#### Records provided ####

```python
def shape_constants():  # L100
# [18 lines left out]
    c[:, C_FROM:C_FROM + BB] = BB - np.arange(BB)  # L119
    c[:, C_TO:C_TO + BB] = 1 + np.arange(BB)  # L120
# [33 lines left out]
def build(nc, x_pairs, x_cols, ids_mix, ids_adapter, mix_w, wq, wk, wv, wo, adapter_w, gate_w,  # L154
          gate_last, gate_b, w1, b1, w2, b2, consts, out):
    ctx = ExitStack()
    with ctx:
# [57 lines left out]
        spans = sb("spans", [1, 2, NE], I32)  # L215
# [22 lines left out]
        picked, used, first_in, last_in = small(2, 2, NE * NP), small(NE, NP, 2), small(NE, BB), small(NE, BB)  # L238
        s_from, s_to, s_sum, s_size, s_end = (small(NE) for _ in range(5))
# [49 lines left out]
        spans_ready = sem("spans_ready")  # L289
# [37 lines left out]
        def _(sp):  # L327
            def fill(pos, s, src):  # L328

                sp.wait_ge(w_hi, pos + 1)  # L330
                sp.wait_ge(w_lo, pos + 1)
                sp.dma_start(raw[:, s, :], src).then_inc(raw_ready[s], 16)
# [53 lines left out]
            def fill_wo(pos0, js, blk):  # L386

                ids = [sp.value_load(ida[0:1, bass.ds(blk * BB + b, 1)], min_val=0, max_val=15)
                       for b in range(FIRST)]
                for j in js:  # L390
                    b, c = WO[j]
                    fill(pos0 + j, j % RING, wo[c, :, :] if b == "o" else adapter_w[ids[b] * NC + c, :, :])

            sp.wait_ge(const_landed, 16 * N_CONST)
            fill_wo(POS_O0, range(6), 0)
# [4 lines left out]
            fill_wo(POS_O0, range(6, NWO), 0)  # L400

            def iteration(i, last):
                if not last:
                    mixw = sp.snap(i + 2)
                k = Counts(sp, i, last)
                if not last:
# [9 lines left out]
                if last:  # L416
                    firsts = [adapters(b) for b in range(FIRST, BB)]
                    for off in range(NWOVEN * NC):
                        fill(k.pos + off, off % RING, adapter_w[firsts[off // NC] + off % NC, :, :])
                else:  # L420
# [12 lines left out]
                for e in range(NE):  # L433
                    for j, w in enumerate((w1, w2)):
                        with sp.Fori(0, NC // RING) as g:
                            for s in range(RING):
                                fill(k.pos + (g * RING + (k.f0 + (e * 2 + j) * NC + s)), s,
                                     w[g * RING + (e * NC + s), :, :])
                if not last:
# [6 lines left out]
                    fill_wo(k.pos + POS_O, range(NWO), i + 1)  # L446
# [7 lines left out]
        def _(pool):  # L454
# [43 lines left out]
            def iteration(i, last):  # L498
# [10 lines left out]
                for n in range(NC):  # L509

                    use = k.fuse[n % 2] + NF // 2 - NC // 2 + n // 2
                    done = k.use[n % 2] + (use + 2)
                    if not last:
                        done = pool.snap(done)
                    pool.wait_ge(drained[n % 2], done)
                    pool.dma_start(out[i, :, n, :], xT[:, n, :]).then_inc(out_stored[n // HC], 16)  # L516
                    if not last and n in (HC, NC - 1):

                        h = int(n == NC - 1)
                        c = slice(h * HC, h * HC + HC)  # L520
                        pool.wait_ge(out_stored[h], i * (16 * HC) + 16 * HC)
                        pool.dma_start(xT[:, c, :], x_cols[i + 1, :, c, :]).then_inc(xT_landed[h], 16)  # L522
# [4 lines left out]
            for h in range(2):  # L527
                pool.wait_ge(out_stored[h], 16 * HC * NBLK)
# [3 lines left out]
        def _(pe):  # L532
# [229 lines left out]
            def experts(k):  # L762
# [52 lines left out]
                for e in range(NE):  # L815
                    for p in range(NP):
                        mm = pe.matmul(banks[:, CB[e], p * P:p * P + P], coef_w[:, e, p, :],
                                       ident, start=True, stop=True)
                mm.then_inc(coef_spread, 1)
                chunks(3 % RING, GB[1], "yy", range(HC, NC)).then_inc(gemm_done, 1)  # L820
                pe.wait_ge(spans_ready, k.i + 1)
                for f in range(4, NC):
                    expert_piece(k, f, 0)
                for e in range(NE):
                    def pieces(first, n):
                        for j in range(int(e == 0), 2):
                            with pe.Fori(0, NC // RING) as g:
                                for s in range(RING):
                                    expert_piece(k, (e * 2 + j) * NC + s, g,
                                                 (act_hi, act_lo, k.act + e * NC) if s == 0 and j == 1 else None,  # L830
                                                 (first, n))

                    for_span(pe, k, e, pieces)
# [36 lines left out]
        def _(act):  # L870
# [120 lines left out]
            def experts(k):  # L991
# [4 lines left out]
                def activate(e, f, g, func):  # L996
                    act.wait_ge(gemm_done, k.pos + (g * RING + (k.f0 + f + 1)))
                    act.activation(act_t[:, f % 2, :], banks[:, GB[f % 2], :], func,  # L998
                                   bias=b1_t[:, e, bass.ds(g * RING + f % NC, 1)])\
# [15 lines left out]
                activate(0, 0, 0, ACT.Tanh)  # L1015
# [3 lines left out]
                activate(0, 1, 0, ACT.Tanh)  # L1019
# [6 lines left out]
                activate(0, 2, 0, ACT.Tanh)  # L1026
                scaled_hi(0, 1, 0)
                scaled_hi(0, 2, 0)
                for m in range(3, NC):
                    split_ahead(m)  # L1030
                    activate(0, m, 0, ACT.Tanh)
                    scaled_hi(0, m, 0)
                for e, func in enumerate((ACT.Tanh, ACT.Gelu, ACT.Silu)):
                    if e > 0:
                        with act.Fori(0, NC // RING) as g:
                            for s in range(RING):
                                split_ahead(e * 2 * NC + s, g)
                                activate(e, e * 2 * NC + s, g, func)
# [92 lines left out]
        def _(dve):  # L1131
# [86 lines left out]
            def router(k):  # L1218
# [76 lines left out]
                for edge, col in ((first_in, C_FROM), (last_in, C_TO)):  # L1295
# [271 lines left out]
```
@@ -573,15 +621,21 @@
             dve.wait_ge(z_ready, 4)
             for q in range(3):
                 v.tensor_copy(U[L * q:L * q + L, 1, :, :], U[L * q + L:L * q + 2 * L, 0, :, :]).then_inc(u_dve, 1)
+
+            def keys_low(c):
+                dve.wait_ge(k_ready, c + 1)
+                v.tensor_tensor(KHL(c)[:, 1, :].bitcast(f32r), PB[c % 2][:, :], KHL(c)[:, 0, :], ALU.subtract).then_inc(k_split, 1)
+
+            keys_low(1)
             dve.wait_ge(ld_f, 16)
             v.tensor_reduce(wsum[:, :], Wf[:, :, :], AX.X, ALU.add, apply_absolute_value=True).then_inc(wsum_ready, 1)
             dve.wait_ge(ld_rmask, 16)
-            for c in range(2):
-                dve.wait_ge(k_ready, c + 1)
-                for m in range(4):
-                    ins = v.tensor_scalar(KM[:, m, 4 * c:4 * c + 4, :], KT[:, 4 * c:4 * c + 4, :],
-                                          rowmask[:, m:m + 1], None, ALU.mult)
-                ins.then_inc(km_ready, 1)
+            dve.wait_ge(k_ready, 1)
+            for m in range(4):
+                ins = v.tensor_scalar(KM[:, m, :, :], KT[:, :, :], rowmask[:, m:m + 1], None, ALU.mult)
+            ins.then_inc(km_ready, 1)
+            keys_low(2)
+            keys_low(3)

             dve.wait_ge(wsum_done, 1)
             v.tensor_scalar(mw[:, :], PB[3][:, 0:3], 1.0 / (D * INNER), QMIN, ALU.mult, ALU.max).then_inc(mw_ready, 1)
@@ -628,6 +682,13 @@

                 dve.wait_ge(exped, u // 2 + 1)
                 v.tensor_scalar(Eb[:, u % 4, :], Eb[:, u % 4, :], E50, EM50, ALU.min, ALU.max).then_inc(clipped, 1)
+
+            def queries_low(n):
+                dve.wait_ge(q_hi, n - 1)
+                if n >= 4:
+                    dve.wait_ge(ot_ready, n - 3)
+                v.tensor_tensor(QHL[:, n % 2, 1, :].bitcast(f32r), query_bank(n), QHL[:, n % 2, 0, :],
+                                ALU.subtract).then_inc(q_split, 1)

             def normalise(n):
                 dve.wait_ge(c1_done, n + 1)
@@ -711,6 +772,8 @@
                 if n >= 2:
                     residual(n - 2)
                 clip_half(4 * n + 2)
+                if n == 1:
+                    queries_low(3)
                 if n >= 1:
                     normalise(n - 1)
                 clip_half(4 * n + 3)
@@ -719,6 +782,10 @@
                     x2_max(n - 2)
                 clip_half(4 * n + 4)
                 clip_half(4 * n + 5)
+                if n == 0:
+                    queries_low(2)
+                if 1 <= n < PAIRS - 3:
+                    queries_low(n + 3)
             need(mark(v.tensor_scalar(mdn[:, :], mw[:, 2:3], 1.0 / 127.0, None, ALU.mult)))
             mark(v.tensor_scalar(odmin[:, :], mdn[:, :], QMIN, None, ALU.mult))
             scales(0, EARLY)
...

####
#### Records provided ####

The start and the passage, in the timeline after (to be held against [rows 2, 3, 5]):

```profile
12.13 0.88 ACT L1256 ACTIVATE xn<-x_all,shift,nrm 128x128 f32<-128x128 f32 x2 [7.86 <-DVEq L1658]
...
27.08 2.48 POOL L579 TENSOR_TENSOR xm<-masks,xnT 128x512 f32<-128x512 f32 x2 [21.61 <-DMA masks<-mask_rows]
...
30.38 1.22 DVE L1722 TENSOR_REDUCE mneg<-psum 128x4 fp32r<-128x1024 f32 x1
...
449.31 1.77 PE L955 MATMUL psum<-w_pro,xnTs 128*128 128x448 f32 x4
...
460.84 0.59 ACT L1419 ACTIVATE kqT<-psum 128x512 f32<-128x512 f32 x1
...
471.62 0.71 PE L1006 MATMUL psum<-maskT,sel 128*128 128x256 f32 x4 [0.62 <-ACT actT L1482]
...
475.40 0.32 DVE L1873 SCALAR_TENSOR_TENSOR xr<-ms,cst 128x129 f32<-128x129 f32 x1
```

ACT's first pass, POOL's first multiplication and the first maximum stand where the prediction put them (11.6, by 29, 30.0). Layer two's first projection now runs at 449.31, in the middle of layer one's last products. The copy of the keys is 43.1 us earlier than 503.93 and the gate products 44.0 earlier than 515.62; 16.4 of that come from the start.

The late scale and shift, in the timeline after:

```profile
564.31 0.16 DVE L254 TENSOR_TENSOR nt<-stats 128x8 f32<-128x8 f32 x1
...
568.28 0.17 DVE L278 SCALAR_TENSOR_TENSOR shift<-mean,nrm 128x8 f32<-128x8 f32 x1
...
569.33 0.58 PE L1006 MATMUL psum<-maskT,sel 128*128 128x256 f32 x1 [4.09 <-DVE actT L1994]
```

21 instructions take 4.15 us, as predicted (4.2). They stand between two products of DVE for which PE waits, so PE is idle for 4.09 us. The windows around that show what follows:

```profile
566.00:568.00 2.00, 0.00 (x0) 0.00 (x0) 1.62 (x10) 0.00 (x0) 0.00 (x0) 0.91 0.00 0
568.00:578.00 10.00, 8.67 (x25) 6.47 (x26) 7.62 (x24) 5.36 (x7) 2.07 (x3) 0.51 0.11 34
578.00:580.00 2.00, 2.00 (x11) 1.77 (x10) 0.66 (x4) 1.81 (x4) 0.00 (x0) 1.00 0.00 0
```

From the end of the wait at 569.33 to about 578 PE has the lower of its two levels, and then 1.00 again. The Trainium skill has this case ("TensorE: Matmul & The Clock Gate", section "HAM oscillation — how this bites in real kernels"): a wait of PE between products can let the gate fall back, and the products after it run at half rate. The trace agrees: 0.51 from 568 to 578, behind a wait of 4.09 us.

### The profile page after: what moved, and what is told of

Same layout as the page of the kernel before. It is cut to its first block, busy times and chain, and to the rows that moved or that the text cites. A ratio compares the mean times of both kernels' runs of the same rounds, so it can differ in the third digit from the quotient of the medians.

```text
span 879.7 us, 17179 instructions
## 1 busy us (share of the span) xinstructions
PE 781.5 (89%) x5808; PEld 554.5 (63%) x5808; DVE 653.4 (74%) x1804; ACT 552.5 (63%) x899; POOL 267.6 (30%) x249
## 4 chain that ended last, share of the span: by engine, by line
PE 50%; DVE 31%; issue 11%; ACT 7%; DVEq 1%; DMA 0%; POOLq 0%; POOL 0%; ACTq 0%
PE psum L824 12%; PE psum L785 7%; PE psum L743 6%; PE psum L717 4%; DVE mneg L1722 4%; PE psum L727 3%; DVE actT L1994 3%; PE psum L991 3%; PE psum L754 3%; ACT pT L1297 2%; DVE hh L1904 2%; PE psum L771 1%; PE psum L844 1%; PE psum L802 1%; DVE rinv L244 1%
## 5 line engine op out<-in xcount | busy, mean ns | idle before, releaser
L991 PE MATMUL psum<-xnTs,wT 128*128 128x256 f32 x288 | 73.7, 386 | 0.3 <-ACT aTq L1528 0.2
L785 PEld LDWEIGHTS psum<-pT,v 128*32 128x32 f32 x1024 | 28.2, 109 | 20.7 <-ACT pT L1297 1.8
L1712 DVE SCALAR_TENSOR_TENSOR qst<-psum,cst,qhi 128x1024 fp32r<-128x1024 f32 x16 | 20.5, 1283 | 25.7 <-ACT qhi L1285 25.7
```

####

The problem: Scan the listing and copy every line where the string "bitcast" shows up.

Output of the exercise:
+                v.tensor_tensor(KHL(c)[:, 1, :].bitcast(f32r), PB[c % 2][:, :], KHL(c)[:, 0, :], ALU.subtract).then_inc(k_split, 1)
+                v.tensor_tensor(QHL[:, n % 2, 1, :].bitcast(f32r), query_bank(n), QHL[:, n % 2, 0, :],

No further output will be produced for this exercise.